Toward the end of the film, in one of McKay’s gutsy breaks with narrative tradition, he has Cheney, in a scene where he’s being interviewed by Martha Radditz, turn to the camera and, talking to us the audience, defend himself for all the terrible things we the audience have, by then he’s sure, damned him for. At this point, he has a new heart that serves him just fine as a replacement for the old one that conked out. The point he makes to us is that he doesn’t give a shit what we think. From what I’ve seen of Dick Cheney lately, it feels very true to the real man. He’s an amoral survivor. And he’s convinced himself for his own advantage that, whether we appreciate it or not, he did it all for us.
The new heart becomes one of McKay’s longer, ruminating metaphors. The camera lingers long in the operating room on the abyss-like, dark cavity of Cheney’s open chest as it awaits the new heart — as the next shot holds in a close-up on the old, worn-out Cheney heart resting off to the side on a table, soon, we anticipate, to be tossed out as biological waste. The question hovers over the scene: What exactly does it mean to replace the blood pumping organ traditionally associated by poets with feeling and humanity? In Cheney’s case, it seems to mean nothing other than extended his life and power.
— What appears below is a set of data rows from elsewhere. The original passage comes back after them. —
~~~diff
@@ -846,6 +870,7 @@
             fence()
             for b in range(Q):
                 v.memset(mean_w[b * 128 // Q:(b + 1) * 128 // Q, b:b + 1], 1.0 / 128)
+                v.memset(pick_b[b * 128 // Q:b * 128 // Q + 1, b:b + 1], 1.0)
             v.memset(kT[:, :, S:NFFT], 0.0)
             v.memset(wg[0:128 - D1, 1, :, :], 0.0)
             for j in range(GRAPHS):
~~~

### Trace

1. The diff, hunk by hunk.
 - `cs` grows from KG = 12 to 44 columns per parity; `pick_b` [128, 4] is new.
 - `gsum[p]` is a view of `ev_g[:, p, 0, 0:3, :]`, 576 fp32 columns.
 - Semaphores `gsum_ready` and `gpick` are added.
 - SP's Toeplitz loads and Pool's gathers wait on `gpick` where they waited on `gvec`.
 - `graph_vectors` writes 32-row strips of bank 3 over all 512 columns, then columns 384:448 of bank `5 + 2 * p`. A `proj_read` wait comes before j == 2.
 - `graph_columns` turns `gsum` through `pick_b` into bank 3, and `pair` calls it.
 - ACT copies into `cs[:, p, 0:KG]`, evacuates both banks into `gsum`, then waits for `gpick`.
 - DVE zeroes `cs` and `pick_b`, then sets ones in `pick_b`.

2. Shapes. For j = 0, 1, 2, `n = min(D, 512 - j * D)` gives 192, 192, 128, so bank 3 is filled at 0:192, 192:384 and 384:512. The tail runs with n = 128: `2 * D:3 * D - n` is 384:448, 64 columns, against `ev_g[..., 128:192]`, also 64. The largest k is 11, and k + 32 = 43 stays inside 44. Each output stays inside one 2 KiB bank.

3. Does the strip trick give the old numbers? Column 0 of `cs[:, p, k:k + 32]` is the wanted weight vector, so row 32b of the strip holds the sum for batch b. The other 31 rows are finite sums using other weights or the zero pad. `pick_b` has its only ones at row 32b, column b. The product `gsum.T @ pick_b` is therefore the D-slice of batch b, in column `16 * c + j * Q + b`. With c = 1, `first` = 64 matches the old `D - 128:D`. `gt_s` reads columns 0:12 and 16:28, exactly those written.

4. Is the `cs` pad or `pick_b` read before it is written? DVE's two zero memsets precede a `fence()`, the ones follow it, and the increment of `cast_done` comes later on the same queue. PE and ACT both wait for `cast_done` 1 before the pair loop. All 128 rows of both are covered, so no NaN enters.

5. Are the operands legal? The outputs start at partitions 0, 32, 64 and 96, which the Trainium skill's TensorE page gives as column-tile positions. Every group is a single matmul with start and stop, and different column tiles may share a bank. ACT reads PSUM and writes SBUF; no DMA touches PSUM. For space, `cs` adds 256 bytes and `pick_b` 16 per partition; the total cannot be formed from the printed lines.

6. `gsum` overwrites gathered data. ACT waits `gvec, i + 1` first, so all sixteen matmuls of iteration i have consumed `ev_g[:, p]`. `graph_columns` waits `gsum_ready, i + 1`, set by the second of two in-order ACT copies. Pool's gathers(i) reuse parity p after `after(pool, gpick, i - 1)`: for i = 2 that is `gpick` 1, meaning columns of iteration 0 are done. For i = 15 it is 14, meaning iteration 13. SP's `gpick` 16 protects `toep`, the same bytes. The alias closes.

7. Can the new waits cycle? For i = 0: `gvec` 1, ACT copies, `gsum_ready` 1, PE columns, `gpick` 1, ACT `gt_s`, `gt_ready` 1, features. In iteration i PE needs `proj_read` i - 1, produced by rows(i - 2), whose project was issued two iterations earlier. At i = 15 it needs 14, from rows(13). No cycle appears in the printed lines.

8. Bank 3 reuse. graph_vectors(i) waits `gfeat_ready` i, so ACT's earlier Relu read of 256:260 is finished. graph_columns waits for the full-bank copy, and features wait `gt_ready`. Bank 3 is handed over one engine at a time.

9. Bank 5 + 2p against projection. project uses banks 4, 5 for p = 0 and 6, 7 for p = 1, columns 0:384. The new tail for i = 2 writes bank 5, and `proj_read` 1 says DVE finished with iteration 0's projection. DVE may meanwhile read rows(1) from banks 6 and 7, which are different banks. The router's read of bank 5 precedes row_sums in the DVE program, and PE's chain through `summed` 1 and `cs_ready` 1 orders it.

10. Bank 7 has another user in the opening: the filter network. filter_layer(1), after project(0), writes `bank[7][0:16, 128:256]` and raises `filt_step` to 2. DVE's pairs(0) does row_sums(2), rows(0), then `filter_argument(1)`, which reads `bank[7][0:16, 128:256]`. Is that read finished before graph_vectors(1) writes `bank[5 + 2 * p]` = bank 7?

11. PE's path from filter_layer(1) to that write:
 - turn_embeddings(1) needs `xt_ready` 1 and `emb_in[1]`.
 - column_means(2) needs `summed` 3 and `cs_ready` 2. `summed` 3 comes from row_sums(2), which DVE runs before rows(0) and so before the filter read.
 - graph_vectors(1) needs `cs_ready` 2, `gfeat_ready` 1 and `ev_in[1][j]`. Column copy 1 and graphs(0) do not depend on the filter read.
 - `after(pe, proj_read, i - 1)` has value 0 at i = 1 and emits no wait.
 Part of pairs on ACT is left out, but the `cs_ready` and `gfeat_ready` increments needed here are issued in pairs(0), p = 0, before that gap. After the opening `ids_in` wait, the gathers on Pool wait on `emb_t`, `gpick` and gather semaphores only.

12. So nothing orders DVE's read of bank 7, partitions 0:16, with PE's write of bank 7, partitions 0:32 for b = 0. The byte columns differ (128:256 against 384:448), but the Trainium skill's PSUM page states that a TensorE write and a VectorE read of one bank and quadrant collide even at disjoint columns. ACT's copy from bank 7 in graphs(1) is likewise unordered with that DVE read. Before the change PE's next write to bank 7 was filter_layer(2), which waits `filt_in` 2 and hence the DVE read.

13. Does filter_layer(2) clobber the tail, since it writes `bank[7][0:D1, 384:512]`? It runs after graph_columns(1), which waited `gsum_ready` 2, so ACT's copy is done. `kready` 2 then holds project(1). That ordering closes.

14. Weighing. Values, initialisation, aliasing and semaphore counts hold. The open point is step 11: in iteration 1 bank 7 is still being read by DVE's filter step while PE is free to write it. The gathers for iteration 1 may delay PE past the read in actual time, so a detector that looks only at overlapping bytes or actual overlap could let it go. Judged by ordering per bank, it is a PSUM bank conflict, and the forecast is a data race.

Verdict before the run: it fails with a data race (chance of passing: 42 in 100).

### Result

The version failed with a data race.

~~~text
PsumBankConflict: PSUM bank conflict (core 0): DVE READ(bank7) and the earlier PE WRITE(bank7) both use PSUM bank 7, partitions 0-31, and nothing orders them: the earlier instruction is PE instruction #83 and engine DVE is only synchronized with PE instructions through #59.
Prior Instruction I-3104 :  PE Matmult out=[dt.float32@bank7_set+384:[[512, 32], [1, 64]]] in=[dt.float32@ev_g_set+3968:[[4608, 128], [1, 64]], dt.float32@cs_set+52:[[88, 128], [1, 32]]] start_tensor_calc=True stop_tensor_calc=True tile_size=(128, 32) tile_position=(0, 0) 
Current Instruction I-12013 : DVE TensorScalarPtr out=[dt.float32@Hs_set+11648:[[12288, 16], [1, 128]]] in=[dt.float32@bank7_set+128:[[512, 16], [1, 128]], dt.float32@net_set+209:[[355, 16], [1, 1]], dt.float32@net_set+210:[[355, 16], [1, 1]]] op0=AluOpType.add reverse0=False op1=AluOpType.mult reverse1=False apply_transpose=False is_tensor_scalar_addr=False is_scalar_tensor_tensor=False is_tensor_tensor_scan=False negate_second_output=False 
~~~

McKay opens his film with a disclaimer that provokes audience laughter due to the use of an obscene popular adjective; I was even moved to clap. In essence, the filmmaker says he tried his best to keep the story true to the facts, but that some creative liberty was necessary. Why? Because many of the facts were hidden, given his protagonist is such a dishonest, secrecy-obsessed individual. McKay had no choice but to fill in with educated imagination. I’ve long been of the school this posture is exactly what’s required in the “post-truth” times we live in, a time when information is ever more controlled and locked away from democratic public access by institutions with greater and greater power over our lives. Creative imagination becomes a tool to leap institutional barriers and to burrow into the devious hearts of cold-blooded bastards like Dick Cheney . . . no matter whose actual beating heart resides inside his chest and pumps blood to his self-proclaimed “dark side” mind.
Art often takes a misleading, sometimes cryptic, view of intense, fraught current events. Consider examples like the wonderfully dark and absurd film M.A.S.H. about a combat hospital during the Korean War – addressing elliptically an audience caught up in the on-going and controversial Vietnam War. The Chilean novelist Ariel Dorfman wrote a novel called Widows about a cruel, bloody authoritarian regime in Greece; while it was obvious to anyone who got it that the novel was about his beloved nation of Chile under the cold-blooded Pinochet regime. There are many examples of this. McKay’s serio-comic film on Dick Cheney feels a little like this. Donald Trump’s image as a young real estate tycoon flashes on the screen once very quickly as one of McKay’s many fleeting visual metaphors. But the disturbing notion of authoritarianism blossoming at the pinnacle of power in a presumably democratic nation permeates this narrative/essay film. I’m sure I was not the only viewer thinking a lot about a President Donald Trump in the White House.
If Dick Cheney and Donald Trump had their way, films like Vice would never be made. Let’s hope in the future real democracy makes a comeback from the sorry excuse for it we have today and some brilliant filmmaker now in eighth grade somewhere will make a rollicking good tragic-satire on the Trump ascendancy and its ridiculous, short reign.